This species is estimated to have had a maximum population in the millions.[19]: 313  The great auk was hunted on a significant scale for food, eggs, and its down feathers from at least the eighth century. Prior to that, hunting by local natives may be documented from Late Stone Age Scandinavia and eastern North America,[51] as well as from early fifth century Labrador, where the bird seems to have occurred only as stragglers.[52] Early explorers, including Jacques Cartier, and numerous ships attempting to find gold on Baffin Island were not provisioned with food for the journey home, and therefore, used great auks as both a convenient food source and bait for fishing. Reportedly, some of the later vessels anchored next to a colony and ran out planks to the land. The sailors then herded hundreds of great auks onto the ships, where they were slaughtered.[21]: 38–39  Some authors have questioned the reports of this hunting method and whether it was successful.[50] Great auk eggs were also a valued food source, as the eggs were three times the size of a murre's and had a large yolk.[50] These sailors also introduced rats onto the islands[48] which preyed upon nests.

Extinction Edit

The Little Ice Age may have reduced the population of the great auk by exposing more of their breeding islands to predation by polar bears, but massive exploitation by humans for their down drastically reduced the population,[47] with recent evidence indicating the latter alone is likely the primary driver of its extinction.[b] By the mid-sixteenth century, the nesting colonies along the European side of the Atlantic were nearly all eliminated by humans killing this bird for its down, which was used to make pillows.[21]: 40  In 1553, the great auk received its first official protection. In 1794, Great Britain banned the killing of this species for its feathers.[19]: 330  In St.
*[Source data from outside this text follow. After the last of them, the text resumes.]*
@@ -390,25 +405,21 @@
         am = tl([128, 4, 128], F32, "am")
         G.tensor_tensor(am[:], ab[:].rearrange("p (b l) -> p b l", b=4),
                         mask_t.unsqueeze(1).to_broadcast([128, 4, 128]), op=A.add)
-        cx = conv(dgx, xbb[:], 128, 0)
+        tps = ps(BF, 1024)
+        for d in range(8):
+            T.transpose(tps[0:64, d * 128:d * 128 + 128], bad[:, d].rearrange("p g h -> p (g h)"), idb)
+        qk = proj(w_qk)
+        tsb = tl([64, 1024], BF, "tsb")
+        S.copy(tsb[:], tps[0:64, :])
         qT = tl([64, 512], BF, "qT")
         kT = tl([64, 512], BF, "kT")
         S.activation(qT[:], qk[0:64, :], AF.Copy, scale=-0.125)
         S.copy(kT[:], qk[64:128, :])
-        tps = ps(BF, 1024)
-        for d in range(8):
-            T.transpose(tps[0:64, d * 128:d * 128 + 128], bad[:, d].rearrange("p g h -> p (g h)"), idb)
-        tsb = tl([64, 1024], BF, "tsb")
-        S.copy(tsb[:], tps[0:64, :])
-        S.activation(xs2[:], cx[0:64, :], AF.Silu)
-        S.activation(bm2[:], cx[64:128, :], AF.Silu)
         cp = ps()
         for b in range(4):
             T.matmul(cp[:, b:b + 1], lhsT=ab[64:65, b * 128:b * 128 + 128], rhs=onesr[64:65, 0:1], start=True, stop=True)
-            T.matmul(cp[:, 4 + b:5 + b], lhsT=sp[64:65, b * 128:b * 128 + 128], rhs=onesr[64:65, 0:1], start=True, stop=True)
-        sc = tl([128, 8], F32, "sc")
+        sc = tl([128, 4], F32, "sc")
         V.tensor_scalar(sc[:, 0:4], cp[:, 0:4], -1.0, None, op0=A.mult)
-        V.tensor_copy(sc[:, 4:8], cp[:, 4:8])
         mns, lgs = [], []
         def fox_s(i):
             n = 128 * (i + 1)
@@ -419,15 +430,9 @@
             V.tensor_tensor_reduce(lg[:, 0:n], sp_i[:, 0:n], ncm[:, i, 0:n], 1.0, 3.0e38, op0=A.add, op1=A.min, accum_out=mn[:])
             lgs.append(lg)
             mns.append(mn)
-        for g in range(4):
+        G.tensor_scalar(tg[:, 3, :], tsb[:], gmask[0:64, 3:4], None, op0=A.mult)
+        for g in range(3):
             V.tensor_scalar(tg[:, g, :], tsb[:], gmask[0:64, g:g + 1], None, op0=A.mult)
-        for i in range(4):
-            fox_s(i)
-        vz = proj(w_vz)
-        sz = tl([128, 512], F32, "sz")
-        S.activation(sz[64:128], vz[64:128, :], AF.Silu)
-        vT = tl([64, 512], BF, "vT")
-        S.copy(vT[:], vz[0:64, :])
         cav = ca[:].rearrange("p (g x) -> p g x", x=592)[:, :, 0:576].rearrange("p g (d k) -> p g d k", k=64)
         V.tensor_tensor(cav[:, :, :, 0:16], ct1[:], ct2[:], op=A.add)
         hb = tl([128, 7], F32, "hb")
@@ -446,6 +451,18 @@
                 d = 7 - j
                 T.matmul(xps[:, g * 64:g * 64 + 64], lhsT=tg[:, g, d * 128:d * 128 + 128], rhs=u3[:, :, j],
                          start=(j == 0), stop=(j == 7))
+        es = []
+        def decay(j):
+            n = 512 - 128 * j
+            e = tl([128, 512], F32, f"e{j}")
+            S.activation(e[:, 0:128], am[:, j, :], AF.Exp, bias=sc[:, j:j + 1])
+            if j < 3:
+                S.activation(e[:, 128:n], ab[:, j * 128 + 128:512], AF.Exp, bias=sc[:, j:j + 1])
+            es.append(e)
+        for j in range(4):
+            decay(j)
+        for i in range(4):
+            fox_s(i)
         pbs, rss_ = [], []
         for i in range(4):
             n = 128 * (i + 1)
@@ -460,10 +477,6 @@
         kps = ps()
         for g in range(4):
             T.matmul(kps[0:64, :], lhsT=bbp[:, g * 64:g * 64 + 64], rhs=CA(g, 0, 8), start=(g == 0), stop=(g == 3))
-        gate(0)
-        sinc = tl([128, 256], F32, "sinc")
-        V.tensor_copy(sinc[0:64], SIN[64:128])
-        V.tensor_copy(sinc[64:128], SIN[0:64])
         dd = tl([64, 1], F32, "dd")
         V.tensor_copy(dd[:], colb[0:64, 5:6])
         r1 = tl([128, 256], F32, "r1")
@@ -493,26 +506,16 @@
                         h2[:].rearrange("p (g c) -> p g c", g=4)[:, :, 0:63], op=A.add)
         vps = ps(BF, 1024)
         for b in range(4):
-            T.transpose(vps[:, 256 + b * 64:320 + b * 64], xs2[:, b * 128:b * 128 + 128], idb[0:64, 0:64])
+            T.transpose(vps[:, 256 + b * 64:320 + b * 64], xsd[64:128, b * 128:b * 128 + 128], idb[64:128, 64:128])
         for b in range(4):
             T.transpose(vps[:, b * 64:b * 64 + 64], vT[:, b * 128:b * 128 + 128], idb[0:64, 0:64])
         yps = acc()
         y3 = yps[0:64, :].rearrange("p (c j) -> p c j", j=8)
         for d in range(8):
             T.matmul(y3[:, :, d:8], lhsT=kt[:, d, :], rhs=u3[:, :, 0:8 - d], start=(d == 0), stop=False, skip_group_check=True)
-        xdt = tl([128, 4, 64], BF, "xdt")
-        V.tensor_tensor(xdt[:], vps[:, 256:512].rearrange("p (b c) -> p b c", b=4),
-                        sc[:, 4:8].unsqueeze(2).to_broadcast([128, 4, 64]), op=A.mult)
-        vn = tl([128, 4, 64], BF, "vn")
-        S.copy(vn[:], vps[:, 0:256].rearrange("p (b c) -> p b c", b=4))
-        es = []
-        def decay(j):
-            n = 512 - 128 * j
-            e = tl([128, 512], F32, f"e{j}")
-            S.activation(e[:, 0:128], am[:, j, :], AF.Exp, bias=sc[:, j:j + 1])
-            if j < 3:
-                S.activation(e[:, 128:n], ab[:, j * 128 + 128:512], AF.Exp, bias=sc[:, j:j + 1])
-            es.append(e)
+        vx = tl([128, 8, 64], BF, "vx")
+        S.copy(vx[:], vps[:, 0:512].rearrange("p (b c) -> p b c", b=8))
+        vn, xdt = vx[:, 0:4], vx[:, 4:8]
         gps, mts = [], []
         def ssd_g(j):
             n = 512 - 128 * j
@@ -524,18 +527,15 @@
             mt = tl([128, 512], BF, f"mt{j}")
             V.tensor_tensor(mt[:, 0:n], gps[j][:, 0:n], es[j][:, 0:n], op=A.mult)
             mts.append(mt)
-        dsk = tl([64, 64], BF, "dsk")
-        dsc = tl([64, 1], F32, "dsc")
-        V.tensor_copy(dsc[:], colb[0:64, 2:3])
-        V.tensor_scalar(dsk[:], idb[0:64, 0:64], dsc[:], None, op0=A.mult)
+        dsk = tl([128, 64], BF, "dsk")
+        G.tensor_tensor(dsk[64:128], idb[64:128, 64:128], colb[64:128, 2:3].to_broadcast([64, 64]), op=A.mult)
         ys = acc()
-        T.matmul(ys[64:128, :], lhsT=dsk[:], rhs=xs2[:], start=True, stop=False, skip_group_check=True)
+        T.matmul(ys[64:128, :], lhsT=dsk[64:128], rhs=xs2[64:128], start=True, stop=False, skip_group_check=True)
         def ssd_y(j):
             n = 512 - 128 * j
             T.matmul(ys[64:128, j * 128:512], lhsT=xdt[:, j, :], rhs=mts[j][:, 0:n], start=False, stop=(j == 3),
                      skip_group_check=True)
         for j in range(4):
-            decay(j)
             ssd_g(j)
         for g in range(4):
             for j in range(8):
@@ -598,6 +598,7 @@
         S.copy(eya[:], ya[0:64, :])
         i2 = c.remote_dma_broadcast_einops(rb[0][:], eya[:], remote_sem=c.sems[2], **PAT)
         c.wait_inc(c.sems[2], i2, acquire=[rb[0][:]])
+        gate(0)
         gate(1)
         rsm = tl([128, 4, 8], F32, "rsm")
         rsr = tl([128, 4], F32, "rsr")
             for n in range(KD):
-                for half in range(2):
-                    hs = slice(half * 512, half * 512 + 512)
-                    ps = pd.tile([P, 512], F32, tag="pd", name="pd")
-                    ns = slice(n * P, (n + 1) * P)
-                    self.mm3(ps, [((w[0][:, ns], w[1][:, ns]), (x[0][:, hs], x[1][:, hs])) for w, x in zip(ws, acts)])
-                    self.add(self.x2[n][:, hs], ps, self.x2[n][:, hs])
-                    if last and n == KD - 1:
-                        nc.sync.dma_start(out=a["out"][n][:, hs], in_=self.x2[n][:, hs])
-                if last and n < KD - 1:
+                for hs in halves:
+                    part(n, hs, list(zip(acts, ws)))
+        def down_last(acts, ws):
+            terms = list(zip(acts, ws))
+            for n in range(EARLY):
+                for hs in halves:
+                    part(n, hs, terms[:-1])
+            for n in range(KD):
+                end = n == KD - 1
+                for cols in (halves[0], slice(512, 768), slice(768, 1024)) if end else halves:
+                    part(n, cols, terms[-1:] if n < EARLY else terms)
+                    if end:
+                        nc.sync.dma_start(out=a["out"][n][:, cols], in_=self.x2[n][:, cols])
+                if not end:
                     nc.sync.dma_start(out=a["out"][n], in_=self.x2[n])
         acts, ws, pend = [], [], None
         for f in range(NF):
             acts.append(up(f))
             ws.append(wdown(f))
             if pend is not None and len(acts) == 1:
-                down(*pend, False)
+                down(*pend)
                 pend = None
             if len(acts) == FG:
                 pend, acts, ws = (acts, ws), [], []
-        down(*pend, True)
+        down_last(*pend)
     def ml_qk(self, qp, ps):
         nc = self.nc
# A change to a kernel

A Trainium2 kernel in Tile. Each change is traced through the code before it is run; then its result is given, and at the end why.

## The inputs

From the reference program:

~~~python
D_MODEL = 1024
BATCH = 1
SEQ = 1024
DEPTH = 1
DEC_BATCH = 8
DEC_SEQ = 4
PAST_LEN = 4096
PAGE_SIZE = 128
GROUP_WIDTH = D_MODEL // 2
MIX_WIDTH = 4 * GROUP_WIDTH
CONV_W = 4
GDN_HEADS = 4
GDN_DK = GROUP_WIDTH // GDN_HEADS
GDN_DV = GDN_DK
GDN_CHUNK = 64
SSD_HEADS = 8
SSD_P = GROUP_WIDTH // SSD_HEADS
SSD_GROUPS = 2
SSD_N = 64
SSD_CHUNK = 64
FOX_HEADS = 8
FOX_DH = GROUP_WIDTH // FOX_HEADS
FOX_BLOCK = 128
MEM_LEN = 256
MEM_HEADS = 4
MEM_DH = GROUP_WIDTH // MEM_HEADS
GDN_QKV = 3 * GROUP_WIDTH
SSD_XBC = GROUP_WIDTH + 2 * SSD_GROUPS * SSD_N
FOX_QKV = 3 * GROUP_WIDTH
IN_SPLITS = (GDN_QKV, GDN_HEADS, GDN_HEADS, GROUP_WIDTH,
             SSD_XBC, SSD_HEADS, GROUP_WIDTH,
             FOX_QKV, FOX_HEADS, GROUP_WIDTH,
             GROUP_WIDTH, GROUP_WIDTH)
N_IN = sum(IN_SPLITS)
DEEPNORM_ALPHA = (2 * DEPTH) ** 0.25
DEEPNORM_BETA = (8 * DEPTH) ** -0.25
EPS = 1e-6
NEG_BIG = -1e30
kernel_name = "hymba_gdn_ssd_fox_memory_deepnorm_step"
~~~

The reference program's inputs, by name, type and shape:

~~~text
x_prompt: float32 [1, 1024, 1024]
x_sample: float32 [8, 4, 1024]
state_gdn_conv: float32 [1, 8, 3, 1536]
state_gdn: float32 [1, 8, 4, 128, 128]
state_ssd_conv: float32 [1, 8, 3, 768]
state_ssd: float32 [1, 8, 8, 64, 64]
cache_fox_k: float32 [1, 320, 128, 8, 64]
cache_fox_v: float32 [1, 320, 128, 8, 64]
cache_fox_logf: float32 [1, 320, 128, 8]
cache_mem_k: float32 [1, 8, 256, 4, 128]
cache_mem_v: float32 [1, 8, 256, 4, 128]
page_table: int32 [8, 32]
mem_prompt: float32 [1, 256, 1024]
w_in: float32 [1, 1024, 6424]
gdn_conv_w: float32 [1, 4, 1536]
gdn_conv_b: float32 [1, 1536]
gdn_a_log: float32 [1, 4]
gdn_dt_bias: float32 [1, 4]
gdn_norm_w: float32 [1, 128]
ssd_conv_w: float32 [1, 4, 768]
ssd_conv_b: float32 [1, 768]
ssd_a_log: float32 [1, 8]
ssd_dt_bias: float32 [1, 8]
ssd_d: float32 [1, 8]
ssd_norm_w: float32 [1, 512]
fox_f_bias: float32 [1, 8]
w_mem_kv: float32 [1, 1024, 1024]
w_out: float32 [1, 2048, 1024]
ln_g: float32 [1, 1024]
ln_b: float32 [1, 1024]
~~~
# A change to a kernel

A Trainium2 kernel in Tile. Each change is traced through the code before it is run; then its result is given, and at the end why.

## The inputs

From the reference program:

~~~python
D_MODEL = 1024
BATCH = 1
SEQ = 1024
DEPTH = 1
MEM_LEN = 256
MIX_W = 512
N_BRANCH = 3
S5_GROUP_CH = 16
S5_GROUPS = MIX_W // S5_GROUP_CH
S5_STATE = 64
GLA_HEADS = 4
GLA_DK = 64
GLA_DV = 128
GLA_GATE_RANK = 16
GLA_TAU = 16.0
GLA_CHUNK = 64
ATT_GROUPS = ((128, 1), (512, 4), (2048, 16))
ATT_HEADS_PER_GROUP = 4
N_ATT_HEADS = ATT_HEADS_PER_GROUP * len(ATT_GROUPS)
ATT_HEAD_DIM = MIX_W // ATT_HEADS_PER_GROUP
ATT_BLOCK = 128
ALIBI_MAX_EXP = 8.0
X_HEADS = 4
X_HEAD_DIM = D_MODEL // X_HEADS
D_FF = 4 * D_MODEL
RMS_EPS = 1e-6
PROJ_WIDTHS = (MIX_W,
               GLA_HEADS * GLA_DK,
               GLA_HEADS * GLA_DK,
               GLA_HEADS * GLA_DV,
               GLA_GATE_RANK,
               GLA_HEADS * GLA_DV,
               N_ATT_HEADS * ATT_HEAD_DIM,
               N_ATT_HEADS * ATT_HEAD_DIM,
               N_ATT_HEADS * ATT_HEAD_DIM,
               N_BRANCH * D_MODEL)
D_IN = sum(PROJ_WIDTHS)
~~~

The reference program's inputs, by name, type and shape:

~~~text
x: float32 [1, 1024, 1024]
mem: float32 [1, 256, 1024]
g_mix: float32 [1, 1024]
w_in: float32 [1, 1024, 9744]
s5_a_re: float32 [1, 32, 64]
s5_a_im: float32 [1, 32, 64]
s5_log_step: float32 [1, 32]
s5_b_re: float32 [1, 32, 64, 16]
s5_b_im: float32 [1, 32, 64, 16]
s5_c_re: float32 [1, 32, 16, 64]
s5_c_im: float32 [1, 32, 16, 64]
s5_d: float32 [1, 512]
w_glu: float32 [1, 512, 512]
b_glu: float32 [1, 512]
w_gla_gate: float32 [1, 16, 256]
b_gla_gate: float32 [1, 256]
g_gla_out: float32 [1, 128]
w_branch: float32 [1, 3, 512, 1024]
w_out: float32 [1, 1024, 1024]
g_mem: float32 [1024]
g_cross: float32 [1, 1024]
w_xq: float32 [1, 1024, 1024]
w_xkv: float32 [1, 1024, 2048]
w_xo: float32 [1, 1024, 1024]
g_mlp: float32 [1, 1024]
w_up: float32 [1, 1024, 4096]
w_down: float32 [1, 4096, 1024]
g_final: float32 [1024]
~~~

John's, those violating a 1775 law banning hunting the great auk for its feathers or eggs were publicly flogged, though hunting for use as fishing bait was still permitted.[50] On the North American side, eider down initially was preferred, but once the eiders were nearly driven to extinction in the 1770s, down collectors switched to the great auk at the same time that hunting for food, fishing bait, and oil decreased.[50][19]: 329 

The great auk had disappeared from Funk Island by 1800. An account by Aaron Thomas of HMS Boston from 1794 described how the bird had been slaughtered systematically until then:

If you come for their Feathers you do not give yourself the trouble of killing them, but lay hold of one and pluck the best of the Feathers. You then turn the poor Penguin adrift, with his skin half naked and torn off, to perish at his leasure. This is not a very humane method but it is the common practize. While you abide on this island you are in the constant practice of horrid cruelties for you not only skin them Alive, but you burn them Alive also to cook their Bodies with. You take a kettle with you into which you put a Penguin or two, you kindle a fire under it, and this fire is absolutely made of the unfortunate Penguins themselves. Their bodies being oily soon produce a Flame; there is no wood on the island.[9]

 
Eldey, last refuge of the great auk

With its increasing rarity, specimens of the great auk and its eggs became collectible and highly prized by rich Europeans, and the loss of a large number of its eggs to collection contributed to the demise of the species. Eggers, individuals who visited the nesting sites of the great auk to collect their eggs, quickly realized that the birds did not all lay their eggs on the same day, so they could make return visits to the same breeding colony. Eggers only collected the eggs without embryos and typically, discarded the eggs with embryos growing inside of them.[21]: 35 

On the islet of Stac an Armin, St. Kilda, Scotland, in July 1840, the last great auk seen in Britain was caught and killed.[54] Three men from St. Kilda caught a single "garefowl", noticing its little wings and the large white spot on its head. They tied it up and kept it alive for three days, until a large storm arose. Believing that the bird was a witch and was causing the storm, they then killed it by beating it with a stick.[9][55]

 
Specimen No. 3 in the Royal Belgian Institute of Natural Sciences, one of the two last birds killed on Eldey in 1844

The last colony of great auks lived on Geirfuglasker (the "Great Auk Rock") off Iceland. This islet was a volcanic rock surrounded by cliffs that made it inaccessible to humans, but in 1830, the islet submerged after a volcanic eruption, and the birds moved to the nearby island of Eldey, which was accessible from a single side. When the colony initially was discovered in 1835, nearly fifty birds were present. Museums, desiring the skins of the great auk for preservation and display, quickly began collecting birds from the colony.[21]: 43  The last pair, found incubating an egg, was killed there on 3 June 1844, on request from a merchant who wanted specimens, with Jón Brandsson and Sigurður Ísleifsson strangling the adults and Ketill Ketilsson smashing the egg with his boot.[56][c]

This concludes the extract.